Fort Mill Times

This Week in Fort Mill history: Do you remember?

1997

▪ Fort Mill Town Council hired retired Fort Mill educator Bob Jones as interim town manager until a permanent manager could be hired.

▪ A new business, A Lube Will Do, opened on S.C. 160 East in Indian Land with Aubrey Kohut as owner and operator.

▪ Scenes of Fort Mill Telephone Company’s past and future were on the cover of the new directory.

▪ The town’s first two phones connected a drug store and the pharmacist’s home.

▪ Remnants of Hurricane Danny deluged Fort Mill Township and Indian Land in one of the heaviest rains on record, eight inches of rain fell in 24 hours.

1977

▪ The Fort Mill swim team won the annual Leroy Springs Aquatic Championship for the third consecutive year.

▪ The Rev. Mickey G. Smith, pastor of the Fort Mill Church of the Nazarene, accepted the pastorate of the Church of the Nazarene in McComb, Miss.

▪ William A. Slagle, a native of Fort Mill, recently had published a collection of his poems entitled “Was by Was”. Slagle was married to the former Gayle Stamper also of Fort Mill.

▪ Margie McGuire and Brenda Pettus of Fort Mill were members of the Roberts Paint Co. team that won the S.C. Women’s Bowling Association tournament.

1957

▪ A&P officials announced that the Fort Mill super market had been honored as one of ten stores in the Carolinas to be cited for outstanding service and courtesy.
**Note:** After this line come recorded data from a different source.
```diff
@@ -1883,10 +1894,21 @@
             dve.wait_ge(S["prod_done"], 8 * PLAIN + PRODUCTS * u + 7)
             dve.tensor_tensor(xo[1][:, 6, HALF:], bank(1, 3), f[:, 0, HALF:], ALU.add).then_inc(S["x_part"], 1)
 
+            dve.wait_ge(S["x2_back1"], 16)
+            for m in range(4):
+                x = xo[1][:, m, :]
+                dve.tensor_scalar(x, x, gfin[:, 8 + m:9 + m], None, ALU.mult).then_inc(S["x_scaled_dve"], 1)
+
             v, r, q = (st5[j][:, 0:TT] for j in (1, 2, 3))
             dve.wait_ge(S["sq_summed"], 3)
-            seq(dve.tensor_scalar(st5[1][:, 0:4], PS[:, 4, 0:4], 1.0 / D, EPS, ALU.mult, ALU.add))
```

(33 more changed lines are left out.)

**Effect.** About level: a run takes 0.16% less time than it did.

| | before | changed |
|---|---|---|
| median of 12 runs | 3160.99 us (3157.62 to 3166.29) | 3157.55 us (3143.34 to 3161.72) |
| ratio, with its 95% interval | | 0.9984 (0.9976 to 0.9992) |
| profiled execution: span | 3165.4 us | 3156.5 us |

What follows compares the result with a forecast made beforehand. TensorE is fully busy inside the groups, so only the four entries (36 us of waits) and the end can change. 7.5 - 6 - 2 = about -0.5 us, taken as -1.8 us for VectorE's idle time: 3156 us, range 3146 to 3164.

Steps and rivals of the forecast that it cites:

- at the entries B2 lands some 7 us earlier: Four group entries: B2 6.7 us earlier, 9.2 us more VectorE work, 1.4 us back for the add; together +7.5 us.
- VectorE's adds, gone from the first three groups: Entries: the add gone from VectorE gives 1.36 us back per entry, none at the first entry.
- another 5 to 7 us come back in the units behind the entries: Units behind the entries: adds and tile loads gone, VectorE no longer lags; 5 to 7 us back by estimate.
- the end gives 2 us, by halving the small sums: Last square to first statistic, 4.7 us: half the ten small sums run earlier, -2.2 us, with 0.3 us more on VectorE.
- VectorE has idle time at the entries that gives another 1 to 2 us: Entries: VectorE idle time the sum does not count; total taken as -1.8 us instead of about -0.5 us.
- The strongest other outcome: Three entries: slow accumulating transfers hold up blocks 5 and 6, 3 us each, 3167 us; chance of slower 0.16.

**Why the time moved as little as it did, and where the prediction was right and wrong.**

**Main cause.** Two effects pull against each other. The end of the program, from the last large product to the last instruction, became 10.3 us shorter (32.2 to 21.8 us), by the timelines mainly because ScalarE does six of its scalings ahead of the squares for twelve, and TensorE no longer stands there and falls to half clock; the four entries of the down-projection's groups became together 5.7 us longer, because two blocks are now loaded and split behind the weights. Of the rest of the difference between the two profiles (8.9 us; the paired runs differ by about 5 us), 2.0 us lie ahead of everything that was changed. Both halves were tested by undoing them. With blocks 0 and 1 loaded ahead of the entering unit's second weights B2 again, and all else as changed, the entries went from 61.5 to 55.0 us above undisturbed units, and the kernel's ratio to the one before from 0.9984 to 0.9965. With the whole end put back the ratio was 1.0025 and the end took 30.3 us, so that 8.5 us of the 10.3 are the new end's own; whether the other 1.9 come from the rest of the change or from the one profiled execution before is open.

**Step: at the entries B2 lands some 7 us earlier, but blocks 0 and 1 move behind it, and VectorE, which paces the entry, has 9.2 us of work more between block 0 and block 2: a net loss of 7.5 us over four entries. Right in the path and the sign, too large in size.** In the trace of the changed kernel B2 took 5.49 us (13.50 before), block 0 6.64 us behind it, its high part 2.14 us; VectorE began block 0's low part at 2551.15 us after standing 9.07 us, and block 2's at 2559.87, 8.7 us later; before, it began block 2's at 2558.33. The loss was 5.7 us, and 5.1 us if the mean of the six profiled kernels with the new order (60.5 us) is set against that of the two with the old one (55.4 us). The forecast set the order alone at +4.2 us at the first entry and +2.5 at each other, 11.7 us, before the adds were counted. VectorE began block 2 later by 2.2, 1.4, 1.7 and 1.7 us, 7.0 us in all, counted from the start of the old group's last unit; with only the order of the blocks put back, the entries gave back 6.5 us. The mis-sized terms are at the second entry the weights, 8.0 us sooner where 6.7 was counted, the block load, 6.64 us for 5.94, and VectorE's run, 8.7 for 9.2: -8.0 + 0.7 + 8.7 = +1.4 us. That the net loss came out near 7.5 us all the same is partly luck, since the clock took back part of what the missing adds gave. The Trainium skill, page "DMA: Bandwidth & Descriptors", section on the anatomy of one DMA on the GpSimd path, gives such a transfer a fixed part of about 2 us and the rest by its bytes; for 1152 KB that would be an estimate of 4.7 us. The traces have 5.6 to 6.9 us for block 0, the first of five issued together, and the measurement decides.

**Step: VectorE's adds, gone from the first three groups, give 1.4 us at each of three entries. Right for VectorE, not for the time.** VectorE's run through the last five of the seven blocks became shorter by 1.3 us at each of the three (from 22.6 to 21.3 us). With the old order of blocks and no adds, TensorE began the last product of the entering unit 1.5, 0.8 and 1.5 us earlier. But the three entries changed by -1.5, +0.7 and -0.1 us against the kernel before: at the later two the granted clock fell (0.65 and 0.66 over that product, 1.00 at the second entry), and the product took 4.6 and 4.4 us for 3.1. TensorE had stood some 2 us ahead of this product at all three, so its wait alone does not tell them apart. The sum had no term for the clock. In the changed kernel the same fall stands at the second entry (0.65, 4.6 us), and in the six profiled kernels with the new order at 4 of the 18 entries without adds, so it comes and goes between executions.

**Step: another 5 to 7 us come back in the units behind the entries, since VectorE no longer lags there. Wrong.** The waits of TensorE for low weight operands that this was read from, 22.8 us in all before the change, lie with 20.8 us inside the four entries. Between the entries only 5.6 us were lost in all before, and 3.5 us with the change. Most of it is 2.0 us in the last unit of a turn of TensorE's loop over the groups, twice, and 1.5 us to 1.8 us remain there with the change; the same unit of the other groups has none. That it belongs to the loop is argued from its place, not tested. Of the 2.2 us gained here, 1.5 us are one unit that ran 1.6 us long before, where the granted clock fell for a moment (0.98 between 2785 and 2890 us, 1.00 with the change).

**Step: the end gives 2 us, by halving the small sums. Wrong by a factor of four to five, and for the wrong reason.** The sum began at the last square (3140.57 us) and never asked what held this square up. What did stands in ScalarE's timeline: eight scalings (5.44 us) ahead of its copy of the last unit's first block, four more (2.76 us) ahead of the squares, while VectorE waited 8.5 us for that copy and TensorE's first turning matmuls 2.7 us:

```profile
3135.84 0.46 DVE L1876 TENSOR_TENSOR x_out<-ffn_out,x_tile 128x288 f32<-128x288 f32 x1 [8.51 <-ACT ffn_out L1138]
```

▪ Recent movies at the Center included “Tammy and the Bachelor” with Debbie Reynolds, “Bernadine” with Pat Boone and Terry Moore, and “The Prince and the Showgirl” With Marilyn Monroe.

1937

▪ The disappearance of Amelia Earhart and her navigator, Capt. Fred Noonan in the Equatorial Pacific, was written off as one of aviation’s unsolved mysteries.

▪ Howard Patterson, popular young Fort Mill man, became manager of the 20th Century Billiard Room on Main Street.

1917

▪ The first draft under the Military Service Act of 1917 was held. More than a million men were selected.

▪ The new steel bridge of the Southern Railway, located three miles south of Fort Mill, which would replace the bridge destroyed in the freshnet of 1916, was nearing completion.